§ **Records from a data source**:

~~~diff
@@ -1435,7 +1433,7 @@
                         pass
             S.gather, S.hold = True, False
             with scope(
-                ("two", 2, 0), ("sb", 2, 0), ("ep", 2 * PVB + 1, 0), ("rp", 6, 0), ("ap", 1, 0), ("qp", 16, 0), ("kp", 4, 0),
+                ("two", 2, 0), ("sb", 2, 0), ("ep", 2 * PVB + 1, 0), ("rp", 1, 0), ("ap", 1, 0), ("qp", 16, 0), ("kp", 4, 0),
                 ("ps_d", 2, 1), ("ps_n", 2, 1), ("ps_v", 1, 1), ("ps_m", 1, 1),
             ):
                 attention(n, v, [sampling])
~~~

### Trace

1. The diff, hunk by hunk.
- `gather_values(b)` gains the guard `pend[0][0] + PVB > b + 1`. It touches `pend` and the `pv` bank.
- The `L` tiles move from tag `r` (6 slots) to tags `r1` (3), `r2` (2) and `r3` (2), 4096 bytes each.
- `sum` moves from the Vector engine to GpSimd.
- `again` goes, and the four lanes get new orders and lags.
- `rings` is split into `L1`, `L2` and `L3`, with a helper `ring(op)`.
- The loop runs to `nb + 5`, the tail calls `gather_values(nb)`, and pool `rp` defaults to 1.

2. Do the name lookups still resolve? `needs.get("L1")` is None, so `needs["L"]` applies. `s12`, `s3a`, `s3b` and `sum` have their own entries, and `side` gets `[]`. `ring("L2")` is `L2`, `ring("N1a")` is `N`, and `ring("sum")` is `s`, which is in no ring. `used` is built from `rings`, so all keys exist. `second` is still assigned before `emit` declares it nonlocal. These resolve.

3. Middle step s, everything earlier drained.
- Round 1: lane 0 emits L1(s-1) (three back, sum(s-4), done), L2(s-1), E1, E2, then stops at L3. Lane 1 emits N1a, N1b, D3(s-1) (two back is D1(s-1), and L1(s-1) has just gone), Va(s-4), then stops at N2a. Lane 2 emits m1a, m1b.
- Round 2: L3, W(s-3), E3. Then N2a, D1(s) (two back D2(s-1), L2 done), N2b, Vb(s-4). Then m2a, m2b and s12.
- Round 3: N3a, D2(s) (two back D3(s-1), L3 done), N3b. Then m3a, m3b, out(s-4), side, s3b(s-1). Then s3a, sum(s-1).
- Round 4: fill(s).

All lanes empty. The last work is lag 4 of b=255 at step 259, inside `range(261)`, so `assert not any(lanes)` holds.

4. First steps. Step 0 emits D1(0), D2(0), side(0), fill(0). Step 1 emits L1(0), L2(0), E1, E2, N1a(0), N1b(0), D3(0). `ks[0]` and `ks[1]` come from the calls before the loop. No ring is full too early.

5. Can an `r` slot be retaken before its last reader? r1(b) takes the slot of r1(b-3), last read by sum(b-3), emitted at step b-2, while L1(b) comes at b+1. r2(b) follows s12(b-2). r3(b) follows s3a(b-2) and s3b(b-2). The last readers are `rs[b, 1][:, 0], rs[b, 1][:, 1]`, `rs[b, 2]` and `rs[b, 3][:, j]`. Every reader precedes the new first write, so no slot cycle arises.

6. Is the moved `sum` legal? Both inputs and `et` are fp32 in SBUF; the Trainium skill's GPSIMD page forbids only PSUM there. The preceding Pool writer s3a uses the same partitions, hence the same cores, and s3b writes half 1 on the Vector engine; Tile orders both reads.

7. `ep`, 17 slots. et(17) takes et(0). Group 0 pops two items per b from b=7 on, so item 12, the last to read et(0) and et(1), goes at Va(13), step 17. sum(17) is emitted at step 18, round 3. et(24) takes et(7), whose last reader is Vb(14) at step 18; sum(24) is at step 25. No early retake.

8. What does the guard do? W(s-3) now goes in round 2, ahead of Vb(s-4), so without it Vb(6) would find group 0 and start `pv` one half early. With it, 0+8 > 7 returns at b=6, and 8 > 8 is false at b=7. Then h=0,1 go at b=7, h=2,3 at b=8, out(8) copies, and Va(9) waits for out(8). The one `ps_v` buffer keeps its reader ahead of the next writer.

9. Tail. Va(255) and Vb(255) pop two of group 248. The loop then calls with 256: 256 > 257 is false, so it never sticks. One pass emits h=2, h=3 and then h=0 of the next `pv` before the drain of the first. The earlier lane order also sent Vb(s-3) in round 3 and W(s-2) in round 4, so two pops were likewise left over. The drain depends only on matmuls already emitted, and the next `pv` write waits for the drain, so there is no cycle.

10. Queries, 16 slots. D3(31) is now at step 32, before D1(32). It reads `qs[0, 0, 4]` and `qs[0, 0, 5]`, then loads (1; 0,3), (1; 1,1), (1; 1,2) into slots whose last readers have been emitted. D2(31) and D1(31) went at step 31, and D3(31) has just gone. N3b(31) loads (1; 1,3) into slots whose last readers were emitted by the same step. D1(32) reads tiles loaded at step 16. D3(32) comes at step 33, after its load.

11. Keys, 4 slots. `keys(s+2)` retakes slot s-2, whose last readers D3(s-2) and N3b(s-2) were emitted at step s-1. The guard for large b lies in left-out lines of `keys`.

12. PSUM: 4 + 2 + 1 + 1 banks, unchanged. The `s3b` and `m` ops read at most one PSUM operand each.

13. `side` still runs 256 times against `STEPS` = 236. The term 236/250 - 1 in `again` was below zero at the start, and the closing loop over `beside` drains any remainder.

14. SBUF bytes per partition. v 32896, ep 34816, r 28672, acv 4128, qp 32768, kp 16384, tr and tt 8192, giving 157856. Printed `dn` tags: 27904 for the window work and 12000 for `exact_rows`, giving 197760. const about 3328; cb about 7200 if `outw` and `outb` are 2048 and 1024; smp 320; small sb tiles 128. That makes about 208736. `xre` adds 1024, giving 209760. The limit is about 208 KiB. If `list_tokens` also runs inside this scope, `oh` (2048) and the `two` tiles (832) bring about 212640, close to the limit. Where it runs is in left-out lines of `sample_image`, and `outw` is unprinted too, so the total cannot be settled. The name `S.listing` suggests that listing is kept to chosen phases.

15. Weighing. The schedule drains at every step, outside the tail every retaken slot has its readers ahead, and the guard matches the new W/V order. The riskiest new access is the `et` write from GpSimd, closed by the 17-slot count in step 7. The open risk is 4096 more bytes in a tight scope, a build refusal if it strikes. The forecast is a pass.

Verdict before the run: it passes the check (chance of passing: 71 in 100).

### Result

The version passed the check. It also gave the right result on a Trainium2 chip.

§ **Your objective**: Above this instruction are the records; retype exactly the lines from the one containing "gains the guard" up to and including the one containing "- The loop runs".

§ **Answer section**:
- `gather_values(b)` gains the guard `pend[0][0] + PVB > b + 1`. It touches `pend` and the `pv` bank.
- The `L` tiles move from tag `r` (6 slots) to tags `r1` (3), `r2` (2) and `r3` (2), 4096 bytes each.
- `sum` moves from the Vector engine to GpSimd.
- `again` goes, and the four lanes get new orders and lags.
- `rings` is split into `L1`, `L2` and `L3`, with a helper `ring(op)`.
- The loop runs to `nb + 5`, the tail calls `gather_values(nb)`, and pool `rp` defaults to 1.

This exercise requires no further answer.